The question I asked of everyone was what would the temperature of the Earth be if everything else was held constant except there was no CO2 in the atmosphere.
So questions of albedo and clouds must be ignored. Another thread can discuss the legitimacy of such feedbacks, but the question I want answered by everyone is what would the Earth’s temperature be if there was no CO2.
My approach was to determine the total net energy that is transferred from the surface to the atmosphere. I used Kiehl-Trenberth 1997 and 2008 and others. While slight differences existed the overall result is that there is 120 W/m^2 of energy transferred to the atmosphere by the Earth’s surface. This is 71% of the total energy that is absorbed by the surface from the Sun.

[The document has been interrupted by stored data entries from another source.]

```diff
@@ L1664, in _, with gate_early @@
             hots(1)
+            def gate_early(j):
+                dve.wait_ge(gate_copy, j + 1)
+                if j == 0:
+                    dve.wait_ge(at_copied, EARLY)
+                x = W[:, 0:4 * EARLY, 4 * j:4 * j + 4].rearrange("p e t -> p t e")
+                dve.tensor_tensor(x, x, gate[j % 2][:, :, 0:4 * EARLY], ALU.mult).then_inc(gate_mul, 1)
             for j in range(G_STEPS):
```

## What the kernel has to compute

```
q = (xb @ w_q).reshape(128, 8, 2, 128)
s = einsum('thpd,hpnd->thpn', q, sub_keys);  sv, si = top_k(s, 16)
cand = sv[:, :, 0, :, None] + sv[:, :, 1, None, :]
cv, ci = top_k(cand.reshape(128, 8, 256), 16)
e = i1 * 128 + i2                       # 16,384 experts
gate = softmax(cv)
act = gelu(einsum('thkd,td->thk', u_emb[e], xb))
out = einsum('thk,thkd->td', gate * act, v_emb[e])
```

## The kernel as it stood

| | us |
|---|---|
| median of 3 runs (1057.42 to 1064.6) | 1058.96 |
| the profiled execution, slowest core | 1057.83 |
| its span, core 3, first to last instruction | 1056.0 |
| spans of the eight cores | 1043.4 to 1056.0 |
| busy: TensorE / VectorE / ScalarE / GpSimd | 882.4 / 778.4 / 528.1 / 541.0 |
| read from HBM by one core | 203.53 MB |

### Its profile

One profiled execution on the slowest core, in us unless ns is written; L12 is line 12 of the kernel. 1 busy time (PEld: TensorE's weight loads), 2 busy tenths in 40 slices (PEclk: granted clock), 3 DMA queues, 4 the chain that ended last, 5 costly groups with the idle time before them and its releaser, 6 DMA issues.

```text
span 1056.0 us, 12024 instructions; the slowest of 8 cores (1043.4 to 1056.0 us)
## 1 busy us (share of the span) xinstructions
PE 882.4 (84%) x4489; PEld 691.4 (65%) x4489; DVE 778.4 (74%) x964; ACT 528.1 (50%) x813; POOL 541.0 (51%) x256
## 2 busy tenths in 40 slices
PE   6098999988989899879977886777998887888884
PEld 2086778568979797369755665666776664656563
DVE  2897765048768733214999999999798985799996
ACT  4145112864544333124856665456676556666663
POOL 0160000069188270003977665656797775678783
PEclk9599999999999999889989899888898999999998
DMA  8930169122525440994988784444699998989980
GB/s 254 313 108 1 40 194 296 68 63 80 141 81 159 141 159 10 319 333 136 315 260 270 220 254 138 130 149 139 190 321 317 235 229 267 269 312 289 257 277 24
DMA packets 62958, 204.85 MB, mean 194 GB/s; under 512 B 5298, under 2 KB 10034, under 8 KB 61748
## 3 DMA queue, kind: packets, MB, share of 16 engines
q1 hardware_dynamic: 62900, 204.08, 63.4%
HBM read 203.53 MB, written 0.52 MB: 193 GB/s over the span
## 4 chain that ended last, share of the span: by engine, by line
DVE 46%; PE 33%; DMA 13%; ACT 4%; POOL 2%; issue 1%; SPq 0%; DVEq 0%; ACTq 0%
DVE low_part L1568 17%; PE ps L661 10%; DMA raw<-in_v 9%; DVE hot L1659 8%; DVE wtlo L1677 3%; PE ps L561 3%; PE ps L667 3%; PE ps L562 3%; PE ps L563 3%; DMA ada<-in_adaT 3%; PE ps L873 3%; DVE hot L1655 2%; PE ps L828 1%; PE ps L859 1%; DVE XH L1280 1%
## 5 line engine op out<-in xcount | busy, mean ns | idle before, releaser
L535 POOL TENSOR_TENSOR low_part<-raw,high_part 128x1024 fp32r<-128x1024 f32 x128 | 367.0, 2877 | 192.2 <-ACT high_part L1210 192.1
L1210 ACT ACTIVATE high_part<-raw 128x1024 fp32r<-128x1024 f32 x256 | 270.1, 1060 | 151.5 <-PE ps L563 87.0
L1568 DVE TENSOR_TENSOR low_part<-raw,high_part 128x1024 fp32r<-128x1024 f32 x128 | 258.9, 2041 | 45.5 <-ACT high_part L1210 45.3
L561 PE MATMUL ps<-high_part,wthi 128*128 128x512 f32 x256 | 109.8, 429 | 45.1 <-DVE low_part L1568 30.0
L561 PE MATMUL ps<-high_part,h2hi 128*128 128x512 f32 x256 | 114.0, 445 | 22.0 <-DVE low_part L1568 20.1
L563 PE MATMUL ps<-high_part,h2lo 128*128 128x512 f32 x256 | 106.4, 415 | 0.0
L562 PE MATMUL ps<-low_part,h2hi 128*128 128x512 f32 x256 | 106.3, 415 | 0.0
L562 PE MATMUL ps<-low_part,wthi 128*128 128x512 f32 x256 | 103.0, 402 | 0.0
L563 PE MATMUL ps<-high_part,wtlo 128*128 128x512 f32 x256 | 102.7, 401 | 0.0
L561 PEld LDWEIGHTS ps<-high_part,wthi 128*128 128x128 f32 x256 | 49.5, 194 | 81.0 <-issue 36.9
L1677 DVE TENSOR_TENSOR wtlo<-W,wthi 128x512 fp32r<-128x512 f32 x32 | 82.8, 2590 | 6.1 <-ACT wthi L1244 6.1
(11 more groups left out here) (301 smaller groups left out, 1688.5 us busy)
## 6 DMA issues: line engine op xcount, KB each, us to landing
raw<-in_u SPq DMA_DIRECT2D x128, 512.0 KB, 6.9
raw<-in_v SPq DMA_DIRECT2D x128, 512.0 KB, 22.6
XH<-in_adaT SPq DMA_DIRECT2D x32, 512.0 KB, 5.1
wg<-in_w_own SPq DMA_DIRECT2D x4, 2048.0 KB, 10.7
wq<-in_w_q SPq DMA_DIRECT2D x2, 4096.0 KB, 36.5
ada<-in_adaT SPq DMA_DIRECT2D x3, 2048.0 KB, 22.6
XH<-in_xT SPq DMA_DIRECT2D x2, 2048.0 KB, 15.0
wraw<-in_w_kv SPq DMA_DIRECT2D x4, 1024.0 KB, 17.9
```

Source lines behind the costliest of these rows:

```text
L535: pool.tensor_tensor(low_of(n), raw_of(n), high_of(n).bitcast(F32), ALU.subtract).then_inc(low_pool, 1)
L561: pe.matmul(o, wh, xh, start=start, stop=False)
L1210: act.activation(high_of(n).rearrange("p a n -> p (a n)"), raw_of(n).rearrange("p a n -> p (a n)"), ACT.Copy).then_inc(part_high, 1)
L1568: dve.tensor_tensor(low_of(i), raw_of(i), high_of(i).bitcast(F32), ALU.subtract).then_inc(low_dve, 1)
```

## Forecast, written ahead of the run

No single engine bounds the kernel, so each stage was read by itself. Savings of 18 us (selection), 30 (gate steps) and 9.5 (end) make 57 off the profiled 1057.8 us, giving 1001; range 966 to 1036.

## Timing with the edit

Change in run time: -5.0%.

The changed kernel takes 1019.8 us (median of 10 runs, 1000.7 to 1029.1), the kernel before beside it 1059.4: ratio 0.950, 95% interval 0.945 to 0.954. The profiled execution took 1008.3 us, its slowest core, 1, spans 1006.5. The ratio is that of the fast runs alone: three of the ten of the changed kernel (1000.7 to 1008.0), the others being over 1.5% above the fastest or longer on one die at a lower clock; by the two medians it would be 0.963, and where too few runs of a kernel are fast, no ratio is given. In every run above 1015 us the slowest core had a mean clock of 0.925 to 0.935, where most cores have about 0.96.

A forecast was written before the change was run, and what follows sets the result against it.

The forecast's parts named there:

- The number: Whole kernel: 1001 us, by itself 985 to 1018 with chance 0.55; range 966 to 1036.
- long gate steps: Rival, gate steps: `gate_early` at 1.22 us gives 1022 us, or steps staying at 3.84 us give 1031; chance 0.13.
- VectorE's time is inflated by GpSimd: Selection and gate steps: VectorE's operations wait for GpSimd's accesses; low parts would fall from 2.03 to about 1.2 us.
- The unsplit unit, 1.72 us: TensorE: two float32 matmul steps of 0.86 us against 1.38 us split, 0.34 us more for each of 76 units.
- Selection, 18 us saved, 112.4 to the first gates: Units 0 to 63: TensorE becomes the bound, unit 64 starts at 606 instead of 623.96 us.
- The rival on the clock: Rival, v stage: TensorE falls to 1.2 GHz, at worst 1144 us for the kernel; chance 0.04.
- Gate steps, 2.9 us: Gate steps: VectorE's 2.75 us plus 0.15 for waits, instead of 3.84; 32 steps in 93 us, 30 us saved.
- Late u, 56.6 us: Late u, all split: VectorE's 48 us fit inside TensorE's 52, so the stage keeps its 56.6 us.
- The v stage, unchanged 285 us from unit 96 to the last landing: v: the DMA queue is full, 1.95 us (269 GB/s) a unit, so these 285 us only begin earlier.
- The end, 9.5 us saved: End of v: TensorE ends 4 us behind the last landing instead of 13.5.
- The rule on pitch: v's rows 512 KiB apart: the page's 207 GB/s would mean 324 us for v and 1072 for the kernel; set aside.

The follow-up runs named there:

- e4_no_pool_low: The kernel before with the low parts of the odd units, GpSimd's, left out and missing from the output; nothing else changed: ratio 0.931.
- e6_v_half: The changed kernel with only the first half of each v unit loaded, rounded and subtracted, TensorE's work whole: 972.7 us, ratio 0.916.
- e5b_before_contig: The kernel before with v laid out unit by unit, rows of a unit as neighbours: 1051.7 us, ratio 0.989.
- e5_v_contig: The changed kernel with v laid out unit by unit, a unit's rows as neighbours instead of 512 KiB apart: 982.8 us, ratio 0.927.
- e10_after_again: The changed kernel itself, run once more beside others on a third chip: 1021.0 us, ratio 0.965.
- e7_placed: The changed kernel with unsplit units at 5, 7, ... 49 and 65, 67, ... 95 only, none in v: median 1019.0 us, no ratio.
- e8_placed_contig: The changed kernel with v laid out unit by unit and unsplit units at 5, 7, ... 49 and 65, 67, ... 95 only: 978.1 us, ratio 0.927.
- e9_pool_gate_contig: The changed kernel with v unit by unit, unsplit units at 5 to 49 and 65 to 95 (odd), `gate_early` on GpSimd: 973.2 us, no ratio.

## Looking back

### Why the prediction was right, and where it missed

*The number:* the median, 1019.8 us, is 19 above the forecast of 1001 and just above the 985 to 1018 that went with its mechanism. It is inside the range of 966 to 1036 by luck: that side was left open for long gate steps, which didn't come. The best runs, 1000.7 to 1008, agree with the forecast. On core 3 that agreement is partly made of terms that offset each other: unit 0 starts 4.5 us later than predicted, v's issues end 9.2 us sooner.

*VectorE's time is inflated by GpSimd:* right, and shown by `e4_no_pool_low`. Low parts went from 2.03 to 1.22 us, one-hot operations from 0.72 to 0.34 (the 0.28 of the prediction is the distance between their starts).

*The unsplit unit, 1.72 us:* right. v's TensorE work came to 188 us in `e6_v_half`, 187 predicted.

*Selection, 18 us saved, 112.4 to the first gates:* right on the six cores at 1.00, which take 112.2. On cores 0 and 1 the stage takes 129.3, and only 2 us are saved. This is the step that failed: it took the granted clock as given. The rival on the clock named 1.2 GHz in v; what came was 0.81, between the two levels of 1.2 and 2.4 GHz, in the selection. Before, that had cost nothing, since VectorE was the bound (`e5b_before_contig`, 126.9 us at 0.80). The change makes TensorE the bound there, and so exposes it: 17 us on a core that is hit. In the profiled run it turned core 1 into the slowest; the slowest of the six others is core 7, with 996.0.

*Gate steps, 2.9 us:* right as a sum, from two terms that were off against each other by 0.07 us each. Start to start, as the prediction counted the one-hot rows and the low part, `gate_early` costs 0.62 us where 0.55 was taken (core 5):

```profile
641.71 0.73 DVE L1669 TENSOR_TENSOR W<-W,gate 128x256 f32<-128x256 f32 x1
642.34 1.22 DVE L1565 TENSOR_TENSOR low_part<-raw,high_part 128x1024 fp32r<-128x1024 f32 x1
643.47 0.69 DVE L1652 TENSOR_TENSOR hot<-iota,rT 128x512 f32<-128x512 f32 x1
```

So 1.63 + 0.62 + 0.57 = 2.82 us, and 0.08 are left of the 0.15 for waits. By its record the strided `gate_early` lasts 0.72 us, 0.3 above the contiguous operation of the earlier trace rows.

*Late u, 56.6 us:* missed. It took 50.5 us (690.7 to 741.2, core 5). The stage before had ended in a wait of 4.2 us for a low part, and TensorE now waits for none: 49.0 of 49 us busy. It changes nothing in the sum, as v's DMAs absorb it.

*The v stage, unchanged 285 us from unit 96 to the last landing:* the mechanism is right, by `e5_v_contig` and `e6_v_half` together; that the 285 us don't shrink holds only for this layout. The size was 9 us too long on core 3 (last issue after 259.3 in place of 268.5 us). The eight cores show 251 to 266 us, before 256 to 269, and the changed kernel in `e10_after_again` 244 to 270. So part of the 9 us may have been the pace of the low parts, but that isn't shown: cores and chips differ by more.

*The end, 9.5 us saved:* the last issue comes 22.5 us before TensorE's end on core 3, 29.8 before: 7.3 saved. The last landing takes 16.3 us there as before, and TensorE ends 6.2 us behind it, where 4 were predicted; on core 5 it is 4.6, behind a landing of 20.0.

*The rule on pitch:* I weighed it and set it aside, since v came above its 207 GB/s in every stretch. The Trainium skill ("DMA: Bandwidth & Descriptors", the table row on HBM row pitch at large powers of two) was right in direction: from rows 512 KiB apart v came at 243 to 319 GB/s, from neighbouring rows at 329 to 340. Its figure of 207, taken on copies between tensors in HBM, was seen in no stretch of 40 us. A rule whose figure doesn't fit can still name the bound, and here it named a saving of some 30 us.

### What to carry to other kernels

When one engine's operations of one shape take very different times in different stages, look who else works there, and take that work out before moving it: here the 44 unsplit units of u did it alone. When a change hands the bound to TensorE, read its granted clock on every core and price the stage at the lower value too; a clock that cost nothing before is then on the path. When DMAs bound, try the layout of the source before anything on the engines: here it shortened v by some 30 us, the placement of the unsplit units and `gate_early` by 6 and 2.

I then broke down each transfer mechanism. Here is the end result as shown in my book.
Evaporation: 80.0 W/m^2
Water vapor (GHG): 18.1 W/m^2
Convection: 17.0 W/m^2
CO2 (GHG): 3.3 W/m^2
Ozone (GHG): 1.0 W/m^2
Other (GHG): 0.7 W/m^2
This total energy transfer is consistent with the daily temperature cycle that exists in the atmosphere. I can provide more details on that if anyone is interested.
Since the accepted value of the total GHE is 33 °C, I used each proportion of energy to the 33 °C. The result was as follows:
Evaporation: 22.0 °C
Water vapor (GHG): 5.0 °C
Convection: 4.7 °C
CO2 (GHG): 0.9 °C
Ozone (GHG): 0.3 °C
Other (GHG): 0.2 °C
If CO2 were removed, the change in energy transfer would be 3.3 W/m^2 which is 2.75% of the total. That change corresponds to a total change to the GHE of 0.9 °C which I will consider 1 °C as the ozone transfer really takes place in the stratosphere.
Since the Earth’s temperature is ~287K, the temperature of the Earth without CO2 would be ~286K.